REPUBLIKA.CO.ID, SLEMAN -- Badan Nasional Penggulangan Terorisme (BNPT) mengingatkan aplikasi permainan Pokemon Go yang saat ini sedang banyak digemari masyarakat di Indonesia bisa dimanfaatkan untuk kepentingan terorisme.
"Permainan Pokemon Go dan segala permainan bisa dimanfaatkan untuk kepentingan yang bersifat radikalisme dan terorisme," kata Deputi I Bidang Pencegahan, Perlindungan dan Deradikalisasi Badan Nasional Penanggulangan Terorisme (BNPT) Mayor Jenderal Abdul Rahman Kadir di Sleman, Kamis (21/7).
Menurutnya pelaku terorisme merupakan orang yang pintar dan memahami teknologi informasi. Pelaku terorisme bisa memanfaatkan semua yang berada di dunia maya, termasuk game atau permainan-permainan online.
"Masyarakat kami harapkan agar bisa lebih berhati-hati," ucapnya.

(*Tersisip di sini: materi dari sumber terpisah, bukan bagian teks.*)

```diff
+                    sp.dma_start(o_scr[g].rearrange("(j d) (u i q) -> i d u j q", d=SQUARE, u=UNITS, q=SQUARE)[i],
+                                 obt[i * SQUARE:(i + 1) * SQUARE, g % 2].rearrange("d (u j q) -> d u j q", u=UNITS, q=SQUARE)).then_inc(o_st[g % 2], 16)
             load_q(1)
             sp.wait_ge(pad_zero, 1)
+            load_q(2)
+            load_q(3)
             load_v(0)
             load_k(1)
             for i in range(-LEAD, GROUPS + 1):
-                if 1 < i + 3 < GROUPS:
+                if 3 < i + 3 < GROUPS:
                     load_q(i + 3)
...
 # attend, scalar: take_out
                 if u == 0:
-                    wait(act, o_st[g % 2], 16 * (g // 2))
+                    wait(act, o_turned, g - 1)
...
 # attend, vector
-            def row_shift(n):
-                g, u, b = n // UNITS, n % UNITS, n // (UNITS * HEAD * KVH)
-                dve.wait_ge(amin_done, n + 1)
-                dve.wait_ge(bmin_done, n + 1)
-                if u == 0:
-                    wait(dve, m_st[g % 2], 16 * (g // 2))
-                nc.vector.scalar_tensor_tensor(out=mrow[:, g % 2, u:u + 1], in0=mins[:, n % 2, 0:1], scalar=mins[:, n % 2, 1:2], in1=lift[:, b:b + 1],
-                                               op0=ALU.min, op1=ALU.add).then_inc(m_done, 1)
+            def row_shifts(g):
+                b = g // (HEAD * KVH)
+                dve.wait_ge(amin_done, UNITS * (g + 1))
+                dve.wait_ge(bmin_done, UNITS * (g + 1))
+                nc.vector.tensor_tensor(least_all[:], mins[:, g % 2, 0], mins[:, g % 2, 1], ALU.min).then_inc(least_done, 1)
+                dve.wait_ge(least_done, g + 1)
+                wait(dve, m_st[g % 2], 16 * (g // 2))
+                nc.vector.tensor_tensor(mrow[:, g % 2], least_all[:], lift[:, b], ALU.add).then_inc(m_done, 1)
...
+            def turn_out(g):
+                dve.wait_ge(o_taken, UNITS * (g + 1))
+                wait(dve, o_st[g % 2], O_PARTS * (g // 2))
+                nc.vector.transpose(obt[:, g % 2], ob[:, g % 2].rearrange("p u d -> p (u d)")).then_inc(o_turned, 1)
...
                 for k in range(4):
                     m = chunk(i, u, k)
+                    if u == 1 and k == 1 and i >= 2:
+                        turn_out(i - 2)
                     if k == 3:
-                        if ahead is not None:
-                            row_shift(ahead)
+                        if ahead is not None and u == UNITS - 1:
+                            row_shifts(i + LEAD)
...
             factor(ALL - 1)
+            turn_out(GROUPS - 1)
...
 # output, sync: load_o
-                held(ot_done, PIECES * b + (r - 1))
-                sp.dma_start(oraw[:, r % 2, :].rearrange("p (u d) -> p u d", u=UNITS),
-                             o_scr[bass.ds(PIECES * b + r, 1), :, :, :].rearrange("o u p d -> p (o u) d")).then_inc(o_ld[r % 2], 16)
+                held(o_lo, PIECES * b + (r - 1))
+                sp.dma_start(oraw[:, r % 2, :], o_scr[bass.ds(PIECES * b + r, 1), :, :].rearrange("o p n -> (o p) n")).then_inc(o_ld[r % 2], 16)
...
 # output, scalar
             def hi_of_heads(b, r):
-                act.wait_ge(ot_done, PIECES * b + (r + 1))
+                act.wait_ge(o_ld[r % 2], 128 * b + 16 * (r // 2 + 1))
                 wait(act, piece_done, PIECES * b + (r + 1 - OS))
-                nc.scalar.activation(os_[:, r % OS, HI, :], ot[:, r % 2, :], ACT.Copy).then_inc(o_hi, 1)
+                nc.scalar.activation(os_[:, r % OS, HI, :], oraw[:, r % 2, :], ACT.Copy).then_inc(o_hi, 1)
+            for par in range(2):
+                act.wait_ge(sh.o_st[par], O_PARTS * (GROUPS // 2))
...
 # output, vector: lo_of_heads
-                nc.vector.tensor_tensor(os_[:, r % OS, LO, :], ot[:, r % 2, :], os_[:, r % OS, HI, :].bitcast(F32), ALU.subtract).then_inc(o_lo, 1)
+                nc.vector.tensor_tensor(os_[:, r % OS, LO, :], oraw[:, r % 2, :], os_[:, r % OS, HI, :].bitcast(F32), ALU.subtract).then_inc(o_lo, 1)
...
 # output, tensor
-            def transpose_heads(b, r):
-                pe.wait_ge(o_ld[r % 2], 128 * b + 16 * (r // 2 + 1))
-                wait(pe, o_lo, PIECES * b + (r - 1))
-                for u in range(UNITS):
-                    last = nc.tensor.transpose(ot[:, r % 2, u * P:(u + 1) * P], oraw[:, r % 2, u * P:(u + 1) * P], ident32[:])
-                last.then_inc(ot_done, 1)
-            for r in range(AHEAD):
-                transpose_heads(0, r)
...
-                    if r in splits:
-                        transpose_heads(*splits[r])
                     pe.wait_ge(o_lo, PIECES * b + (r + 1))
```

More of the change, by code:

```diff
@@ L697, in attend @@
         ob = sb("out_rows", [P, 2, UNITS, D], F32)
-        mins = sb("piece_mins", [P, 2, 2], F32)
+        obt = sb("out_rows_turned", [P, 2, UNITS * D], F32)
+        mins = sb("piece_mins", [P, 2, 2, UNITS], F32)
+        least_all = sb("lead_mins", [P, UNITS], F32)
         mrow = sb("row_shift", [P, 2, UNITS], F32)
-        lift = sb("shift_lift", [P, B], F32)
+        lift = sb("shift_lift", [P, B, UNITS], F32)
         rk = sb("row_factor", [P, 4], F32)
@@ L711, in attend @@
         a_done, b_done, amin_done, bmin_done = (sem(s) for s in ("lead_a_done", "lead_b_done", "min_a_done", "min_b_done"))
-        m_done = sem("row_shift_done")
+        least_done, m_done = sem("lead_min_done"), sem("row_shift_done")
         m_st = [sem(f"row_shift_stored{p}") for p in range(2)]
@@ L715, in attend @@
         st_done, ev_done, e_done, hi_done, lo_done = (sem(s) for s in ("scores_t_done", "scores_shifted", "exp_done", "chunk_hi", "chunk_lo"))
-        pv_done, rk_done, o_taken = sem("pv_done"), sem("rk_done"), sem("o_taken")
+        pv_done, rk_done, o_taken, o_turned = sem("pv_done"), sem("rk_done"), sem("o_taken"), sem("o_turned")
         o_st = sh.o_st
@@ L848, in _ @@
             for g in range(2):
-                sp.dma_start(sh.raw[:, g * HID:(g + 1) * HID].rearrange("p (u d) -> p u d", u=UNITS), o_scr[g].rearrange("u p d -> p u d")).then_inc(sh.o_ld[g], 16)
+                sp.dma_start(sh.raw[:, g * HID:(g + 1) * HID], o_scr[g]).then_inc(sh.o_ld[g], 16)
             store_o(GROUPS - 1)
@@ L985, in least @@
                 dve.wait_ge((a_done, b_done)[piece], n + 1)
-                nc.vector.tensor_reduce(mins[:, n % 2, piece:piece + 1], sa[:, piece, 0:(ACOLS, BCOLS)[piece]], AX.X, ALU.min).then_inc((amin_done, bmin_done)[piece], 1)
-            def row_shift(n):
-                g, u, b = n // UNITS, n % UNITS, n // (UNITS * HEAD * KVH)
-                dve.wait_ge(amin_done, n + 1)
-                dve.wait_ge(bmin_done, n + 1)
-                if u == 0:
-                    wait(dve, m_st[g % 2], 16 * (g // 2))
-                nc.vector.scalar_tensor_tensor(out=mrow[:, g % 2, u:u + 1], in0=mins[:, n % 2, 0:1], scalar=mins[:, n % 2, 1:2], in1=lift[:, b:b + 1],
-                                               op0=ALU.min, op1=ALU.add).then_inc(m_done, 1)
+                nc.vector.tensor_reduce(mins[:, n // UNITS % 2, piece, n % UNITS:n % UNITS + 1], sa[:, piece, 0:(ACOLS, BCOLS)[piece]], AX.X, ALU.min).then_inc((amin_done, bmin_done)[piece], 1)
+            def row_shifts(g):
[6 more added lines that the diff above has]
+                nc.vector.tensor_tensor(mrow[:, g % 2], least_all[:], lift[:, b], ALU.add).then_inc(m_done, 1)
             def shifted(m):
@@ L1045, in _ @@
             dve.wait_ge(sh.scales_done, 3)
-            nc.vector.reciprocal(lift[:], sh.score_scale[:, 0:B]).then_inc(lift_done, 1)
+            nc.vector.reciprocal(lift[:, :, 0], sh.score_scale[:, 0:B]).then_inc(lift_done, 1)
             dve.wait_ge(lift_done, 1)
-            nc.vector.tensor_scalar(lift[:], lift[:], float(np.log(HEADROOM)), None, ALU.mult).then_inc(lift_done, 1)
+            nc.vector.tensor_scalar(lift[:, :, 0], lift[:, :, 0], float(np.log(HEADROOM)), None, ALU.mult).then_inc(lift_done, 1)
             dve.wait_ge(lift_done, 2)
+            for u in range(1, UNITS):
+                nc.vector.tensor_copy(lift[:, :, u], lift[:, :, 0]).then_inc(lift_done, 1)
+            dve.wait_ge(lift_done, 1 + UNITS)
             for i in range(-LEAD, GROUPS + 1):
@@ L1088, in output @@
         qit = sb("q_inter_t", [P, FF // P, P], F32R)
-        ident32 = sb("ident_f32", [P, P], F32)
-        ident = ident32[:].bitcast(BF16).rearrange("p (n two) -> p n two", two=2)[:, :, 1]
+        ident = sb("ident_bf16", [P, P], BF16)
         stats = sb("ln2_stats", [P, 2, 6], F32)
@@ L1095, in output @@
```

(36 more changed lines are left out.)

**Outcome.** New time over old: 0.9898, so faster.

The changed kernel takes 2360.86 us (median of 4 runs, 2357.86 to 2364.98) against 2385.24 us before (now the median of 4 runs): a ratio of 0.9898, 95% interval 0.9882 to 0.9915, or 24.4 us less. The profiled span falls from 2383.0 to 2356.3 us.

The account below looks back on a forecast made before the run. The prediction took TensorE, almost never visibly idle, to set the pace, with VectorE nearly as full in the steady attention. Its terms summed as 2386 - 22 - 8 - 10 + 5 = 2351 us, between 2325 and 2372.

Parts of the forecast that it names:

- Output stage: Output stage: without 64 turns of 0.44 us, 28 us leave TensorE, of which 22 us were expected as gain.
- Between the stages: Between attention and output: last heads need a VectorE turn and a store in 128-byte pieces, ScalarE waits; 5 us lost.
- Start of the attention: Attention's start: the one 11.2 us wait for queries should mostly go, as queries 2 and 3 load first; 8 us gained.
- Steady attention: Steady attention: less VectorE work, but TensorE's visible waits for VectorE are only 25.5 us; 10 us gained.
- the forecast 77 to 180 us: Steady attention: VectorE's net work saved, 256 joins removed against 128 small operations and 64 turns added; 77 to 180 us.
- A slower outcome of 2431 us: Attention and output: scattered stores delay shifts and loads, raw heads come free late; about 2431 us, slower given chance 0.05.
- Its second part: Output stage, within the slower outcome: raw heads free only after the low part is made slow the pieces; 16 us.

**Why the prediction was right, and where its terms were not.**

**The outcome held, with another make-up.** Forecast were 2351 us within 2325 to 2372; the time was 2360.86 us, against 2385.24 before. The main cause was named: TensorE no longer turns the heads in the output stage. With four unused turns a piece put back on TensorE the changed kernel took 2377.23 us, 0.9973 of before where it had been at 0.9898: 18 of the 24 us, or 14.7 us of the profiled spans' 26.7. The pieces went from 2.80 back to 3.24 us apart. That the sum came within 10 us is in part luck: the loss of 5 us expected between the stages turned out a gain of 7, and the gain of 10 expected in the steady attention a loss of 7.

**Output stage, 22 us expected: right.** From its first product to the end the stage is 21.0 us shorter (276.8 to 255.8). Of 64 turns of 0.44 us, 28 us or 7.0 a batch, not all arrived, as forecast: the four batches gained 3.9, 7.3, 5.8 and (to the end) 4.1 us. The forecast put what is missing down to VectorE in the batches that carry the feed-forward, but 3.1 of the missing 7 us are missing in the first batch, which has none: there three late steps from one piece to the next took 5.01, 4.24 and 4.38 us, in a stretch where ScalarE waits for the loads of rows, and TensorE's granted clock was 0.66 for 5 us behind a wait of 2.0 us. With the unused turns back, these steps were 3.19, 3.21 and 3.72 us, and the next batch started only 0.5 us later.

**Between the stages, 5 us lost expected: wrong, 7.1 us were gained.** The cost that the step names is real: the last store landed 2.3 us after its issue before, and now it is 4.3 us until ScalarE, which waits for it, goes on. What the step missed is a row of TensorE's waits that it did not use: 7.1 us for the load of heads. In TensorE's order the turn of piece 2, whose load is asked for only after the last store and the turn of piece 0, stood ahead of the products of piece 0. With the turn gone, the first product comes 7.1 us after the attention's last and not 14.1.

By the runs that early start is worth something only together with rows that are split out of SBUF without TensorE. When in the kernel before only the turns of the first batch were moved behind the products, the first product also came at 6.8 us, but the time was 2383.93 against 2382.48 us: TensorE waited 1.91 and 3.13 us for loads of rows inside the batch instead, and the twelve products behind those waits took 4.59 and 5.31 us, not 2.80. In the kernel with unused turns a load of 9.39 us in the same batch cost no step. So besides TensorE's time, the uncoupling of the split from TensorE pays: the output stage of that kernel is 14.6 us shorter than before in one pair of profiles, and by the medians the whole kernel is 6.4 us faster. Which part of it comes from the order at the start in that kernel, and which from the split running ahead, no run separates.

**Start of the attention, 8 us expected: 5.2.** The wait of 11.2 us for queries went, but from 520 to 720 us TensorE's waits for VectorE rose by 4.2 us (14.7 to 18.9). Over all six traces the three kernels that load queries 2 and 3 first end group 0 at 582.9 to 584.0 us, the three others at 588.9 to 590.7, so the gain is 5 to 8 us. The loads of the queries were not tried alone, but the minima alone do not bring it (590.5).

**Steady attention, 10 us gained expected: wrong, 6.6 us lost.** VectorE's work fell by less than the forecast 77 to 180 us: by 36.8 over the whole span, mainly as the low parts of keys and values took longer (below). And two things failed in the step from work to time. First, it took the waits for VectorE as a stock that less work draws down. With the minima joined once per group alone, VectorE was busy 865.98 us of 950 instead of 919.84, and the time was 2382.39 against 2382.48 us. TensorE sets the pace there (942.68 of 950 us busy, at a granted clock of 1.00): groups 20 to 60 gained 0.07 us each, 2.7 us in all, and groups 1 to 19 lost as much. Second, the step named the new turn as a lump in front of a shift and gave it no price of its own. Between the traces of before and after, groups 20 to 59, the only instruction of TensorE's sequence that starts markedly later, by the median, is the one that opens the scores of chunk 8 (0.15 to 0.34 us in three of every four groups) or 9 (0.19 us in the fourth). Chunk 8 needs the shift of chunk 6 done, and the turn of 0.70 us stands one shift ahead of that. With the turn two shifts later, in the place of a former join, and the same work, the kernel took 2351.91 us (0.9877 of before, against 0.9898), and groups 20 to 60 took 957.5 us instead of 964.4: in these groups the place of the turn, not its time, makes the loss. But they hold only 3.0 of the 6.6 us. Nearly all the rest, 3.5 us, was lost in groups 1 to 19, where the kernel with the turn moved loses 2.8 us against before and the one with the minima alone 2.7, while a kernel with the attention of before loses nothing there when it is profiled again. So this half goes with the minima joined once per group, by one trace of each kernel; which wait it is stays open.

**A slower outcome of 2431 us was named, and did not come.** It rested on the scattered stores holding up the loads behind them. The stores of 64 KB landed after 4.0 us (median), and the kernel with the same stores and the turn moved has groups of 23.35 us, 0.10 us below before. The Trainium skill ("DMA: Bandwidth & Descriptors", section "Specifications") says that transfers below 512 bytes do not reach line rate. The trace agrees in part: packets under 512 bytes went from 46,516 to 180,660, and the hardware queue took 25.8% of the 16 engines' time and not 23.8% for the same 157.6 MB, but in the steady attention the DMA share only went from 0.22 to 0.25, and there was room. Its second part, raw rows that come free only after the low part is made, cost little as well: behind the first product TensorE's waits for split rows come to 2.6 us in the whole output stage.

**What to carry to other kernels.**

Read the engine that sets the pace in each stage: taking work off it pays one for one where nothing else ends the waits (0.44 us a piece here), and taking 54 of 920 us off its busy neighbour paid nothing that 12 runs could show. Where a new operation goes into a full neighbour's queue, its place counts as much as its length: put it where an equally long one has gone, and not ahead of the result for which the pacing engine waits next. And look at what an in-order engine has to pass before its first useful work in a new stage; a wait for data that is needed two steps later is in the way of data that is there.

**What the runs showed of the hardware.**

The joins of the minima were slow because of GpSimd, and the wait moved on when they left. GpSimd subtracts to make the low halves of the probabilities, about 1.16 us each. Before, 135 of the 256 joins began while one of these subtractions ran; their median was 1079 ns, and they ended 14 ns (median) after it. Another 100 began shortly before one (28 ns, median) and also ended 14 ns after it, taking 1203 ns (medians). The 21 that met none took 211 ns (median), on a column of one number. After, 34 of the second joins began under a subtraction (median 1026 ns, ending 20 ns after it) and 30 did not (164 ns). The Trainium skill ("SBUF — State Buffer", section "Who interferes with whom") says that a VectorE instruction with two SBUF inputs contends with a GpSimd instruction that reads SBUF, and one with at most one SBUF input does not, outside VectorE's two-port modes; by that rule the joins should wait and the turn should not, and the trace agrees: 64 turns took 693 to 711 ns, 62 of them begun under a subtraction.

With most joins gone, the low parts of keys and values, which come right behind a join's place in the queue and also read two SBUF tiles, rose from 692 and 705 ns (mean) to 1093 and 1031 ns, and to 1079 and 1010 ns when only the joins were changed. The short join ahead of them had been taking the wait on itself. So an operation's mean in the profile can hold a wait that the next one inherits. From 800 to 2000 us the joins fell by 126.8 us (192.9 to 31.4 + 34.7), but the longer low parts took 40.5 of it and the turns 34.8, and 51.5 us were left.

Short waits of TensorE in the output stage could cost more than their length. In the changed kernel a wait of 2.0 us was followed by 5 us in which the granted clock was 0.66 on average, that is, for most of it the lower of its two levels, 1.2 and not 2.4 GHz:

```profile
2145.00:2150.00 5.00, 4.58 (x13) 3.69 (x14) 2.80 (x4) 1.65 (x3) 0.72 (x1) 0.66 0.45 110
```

Ia mengatakan, jika mengacu pada kejadian terorisme di Prancis beberapa waktu lalu, dimana pelaku juga memanfaatkan game untuk melakukan komunikasi dengan jaringannya. "Pelaku teror di Prancis berkomunikasi melalui fitur chating atau obrolan yang tersedia dalam aplikasi game, sehingga kurang termonitor," jelasnya.
Dalam upaya menangkal paham radikalisme dan terorisme di dunia maya, BNPT telah melakukan pelatihan Duta Damai Dunia Maya dan mengajak kaum muda bersinergi dengan Pusat Media Damai BNPT.
Pelatihan diikuti puluhan anak muda dari sejumlah daerah seperti Yogyakarta dan Sleman, serta perwakilan dari Jawa Tengah dan Jawa Timur ini bertujuan untuk menanggulangi propaganda kelompok radikal melalui dunia maya.
"Anak-anak muda ini nantinya akan dibentuk menjadi benteng agen perdamaian dunia maya, baik melalui media sosial maupun website yang menampilkan konten bertentangan dengan Pancasila," kata Kepala Sub Dit Pengawas dan Kontra Propaganda Badan Nasional Penanggulangan Terorisme (BNPT) Kolonel Inf Dadang Hendrayudha.
Menurutnya propaganda organisasi radikal yang berusaha menyerang Indonesia saat ini semakin dirasakan. "Tidak hanya di dunia nyata, propaganda juga terjadi melalui dunia maya," katanya.
Ia mengatakan, anak-anak muda sebagai pengguna dunia maya terbesar menjadi rawan terpengaruh propaganda yang bertentangan dengan nilai-nilai Pancasila.
"Anak-anak muda yang sebagian besar merupakan bloger ini akan diberi pelatihan selama tiga hari tentang bagaimana menjadi benteng dan agen perdamaian dengan diajak untuk membuat website dengan konten positif sebagai kontra propaganda kelompok radikal di dunia maya," jelasnya.